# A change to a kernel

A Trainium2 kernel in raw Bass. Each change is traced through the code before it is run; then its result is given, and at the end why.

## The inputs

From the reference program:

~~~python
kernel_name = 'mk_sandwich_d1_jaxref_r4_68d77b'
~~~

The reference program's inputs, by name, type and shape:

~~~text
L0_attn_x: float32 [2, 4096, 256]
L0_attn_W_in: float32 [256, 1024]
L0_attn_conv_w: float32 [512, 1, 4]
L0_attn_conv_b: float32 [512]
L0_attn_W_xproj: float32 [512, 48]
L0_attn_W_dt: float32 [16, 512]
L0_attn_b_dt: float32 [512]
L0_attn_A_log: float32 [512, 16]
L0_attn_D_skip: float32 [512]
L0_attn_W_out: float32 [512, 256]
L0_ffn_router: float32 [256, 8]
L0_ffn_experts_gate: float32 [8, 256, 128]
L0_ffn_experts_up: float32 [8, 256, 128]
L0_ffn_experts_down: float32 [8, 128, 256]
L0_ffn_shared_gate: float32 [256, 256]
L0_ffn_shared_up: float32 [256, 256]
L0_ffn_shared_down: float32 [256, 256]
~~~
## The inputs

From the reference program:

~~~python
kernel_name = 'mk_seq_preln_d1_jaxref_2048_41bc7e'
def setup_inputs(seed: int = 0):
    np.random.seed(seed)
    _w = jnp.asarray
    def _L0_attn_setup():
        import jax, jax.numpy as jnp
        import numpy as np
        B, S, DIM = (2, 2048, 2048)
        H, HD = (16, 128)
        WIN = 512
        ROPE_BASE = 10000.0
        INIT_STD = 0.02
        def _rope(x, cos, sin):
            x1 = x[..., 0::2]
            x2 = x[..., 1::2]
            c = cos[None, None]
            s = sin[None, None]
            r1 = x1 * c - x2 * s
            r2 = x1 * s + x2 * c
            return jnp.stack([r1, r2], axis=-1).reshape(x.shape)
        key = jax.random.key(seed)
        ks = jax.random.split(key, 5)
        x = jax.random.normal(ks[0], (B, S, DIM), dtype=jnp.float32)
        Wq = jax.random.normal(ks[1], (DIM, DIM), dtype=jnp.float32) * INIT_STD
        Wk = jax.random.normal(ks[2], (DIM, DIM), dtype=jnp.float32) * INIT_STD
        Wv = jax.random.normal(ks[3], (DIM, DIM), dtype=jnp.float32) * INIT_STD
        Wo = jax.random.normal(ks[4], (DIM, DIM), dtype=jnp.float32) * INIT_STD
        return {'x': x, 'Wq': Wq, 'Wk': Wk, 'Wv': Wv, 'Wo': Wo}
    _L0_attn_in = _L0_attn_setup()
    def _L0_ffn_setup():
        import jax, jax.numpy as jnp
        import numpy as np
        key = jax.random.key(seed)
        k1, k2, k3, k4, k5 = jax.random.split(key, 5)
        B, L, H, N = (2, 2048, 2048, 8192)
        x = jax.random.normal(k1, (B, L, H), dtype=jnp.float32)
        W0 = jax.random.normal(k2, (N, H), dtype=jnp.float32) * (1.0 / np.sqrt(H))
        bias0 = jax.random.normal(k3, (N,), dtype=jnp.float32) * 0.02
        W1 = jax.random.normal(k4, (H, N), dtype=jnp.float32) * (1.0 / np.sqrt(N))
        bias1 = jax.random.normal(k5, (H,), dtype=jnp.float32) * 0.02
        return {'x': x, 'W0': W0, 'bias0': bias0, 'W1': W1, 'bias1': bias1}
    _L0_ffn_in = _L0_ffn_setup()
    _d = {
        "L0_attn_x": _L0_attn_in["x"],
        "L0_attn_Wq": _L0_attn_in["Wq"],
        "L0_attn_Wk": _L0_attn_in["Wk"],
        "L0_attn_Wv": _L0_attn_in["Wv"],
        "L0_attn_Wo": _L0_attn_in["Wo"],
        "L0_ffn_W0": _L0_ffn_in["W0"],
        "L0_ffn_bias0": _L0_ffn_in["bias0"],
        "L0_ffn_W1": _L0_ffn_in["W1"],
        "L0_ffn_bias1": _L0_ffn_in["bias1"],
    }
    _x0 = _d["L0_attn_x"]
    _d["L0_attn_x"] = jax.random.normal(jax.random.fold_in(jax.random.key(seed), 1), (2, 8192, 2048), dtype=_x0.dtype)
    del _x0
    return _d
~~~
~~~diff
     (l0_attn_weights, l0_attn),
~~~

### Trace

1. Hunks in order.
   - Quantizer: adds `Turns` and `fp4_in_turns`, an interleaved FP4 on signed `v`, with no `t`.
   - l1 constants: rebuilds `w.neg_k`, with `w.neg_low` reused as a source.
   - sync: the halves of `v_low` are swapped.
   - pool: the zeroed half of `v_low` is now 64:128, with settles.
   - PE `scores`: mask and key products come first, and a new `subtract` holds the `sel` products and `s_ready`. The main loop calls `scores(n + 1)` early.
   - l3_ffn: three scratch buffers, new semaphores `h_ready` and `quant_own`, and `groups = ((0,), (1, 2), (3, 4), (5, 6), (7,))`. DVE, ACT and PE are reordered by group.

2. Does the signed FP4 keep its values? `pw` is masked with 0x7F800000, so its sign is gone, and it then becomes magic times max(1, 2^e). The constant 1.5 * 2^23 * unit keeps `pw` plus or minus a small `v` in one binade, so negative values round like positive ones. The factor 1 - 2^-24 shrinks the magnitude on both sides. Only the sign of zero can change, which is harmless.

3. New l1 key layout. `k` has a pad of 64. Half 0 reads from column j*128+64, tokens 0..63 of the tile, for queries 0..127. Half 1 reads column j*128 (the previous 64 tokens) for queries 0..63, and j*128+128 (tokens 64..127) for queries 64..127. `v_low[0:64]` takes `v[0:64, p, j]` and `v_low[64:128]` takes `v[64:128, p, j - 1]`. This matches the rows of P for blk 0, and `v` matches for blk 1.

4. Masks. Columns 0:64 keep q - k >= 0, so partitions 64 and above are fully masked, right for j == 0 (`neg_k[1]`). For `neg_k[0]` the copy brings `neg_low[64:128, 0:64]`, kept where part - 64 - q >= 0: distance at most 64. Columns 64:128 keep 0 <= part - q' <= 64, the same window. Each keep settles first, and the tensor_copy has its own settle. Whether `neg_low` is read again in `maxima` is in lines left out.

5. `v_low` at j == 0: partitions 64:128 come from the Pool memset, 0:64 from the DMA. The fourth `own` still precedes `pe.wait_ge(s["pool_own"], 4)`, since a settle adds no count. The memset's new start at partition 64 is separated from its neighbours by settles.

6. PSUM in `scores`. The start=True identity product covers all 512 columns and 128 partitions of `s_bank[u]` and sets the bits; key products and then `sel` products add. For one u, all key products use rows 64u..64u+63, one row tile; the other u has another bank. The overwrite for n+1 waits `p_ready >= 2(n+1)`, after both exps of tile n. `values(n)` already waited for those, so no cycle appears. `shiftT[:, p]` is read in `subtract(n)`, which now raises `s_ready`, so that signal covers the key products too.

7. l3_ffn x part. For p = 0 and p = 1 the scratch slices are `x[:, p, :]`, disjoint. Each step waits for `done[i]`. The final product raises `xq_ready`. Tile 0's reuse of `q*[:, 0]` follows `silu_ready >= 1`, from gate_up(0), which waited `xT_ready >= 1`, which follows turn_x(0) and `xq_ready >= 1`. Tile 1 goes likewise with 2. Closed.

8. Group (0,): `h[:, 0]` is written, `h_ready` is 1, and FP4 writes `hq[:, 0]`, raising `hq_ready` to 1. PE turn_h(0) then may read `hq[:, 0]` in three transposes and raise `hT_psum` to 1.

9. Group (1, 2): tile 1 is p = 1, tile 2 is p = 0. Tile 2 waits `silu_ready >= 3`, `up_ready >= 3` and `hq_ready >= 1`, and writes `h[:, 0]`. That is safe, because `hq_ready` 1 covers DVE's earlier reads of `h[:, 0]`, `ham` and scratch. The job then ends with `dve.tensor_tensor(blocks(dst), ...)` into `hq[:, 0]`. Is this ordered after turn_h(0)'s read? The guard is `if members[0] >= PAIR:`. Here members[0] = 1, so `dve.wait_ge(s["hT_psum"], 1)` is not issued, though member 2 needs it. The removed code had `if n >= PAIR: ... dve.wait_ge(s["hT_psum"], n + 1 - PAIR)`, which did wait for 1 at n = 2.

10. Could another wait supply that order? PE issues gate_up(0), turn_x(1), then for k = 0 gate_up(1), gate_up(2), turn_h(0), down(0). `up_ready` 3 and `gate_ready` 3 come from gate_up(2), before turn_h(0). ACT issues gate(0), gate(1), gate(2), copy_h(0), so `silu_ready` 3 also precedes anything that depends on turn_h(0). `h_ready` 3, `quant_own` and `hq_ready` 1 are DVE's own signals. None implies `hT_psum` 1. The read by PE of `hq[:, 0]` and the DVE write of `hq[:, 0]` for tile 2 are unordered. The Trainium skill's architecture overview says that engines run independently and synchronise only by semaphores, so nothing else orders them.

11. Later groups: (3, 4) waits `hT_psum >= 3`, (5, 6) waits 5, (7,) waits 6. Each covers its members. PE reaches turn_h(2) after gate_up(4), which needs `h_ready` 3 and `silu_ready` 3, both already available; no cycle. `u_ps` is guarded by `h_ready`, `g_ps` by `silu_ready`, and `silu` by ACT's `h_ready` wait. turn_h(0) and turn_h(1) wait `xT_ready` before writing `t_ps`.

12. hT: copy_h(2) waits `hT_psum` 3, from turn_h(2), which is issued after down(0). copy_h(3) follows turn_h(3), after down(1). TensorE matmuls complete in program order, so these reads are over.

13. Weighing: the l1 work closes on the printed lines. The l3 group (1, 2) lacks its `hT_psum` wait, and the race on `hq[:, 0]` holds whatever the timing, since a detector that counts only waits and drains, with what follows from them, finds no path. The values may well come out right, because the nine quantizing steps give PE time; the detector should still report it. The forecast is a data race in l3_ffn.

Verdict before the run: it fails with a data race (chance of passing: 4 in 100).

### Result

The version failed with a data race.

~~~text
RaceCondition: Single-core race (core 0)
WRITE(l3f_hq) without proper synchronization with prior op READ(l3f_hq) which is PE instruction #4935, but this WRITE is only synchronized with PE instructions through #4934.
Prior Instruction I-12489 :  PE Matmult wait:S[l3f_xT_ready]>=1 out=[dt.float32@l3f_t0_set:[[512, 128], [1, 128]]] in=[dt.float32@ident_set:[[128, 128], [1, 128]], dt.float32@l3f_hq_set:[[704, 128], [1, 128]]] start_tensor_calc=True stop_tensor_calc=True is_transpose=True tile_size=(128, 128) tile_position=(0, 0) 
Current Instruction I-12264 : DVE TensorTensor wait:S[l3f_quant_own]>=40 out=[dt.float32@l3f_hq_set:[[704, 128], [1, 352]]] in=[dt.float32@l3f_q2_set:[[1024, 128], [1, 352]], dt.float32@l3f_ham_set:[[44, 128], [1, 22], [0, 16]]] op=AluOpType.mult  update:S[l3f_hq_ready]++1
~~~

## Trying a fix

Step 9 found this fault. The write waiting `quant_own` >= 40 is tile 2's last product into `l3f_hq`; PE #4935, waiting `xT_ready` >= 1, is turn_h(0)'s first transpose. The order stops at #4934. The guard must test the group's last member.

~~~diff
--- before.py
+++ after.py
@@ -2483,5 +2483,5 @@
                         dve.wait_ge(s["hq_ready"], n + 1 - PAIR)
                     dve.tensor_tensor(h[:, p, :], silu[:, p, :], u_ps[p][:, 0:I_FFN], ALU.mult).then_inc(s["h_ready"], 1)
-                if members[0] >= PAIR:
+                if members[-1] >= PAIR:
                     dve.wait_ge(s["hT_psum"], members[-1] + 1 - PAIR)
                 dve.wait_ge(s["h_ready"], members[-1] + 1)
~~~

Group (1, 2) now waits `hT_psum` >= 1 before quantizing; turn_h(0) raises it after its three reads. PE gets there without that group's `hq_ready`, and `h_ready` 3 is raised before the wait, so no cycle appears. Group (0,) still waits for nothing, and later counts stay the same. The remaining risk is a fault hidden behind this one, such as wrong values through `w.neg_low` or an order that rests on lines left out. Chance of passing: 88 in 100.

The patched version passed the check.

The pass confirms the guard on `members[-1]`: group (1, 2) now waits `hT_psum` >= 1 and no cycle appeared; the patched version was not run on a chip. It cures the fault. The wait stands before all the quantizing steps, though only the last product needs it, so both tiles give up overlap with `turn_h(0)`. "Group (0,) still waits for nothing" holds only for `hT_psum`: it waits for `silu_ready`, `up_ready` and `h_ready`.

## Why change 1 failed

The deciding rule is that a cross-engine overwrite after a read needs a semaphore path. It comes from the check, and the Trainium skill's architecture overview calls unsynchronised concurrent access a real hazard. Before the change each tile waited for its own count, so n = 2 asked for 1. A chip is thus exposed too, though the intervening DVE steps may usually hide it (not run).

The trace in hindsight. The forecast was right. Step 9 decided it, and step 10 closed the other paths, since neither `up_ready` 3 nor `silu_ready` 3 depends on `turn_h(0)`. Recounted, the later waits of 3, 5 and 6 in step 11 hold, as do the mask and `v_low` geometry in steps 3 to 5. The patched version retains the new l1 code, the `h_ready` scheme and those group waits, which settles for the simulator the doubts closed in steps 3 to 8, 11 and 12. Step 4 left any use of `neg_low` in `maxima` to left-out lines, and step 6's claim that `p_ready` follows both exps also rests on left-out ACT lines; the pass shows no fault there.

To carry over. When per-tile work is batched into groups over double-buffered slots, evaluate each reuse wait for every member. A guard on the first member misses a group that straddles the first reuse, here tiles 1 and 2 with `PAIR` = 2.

- YOUR INSTRUCTIONS: Would you retype the lines above from the one with "The version failed with a data race." down to the one with "Current Instruction I-12264", word for word, both ends included and no other lines?

- FINISHED EXERCISE:
The version failed with a data race.

~~~text
RaceCondition: Single-core race (core 0)
WRITE(l3f_hq) without proper synchronization with prior op READ(l3f_hq) which is PE instruction #4935, but this WRITE is only synchronized with PE instructions through #4934.
Prior Instruction I-12489 :  PE Matmult wait:S[l3f_xT_ready]>=1 out=[dt.float32@l3f_t0_set:[[512, 128], [1, 128]]] in=[dt.float32@ident_set:[[128, 128], [1, 128]], dt.float32@l3f_hq_set:[[704, 128], [1, 128]]] start_tensor_calc=True stop_tensor_calc=True is_transpose=True tile_size=(128, 128) tile_position=(0, 0) 
Current Instruction I-12264 : DVE TensorTensor wait:S[l3f_quant_own]>=40 out=[dt.float32@l3f_hq_set:[[704, 128], [1, 352]]] in=[dt.float32@l3f_q2_set:[[1024, 128], [1, 352]], dt.float32@l3f_ham_set:[[44, 128], [1, 22], [0, 16]]] op=AluOpType.mult  update:S[l3f_hq_ready]++1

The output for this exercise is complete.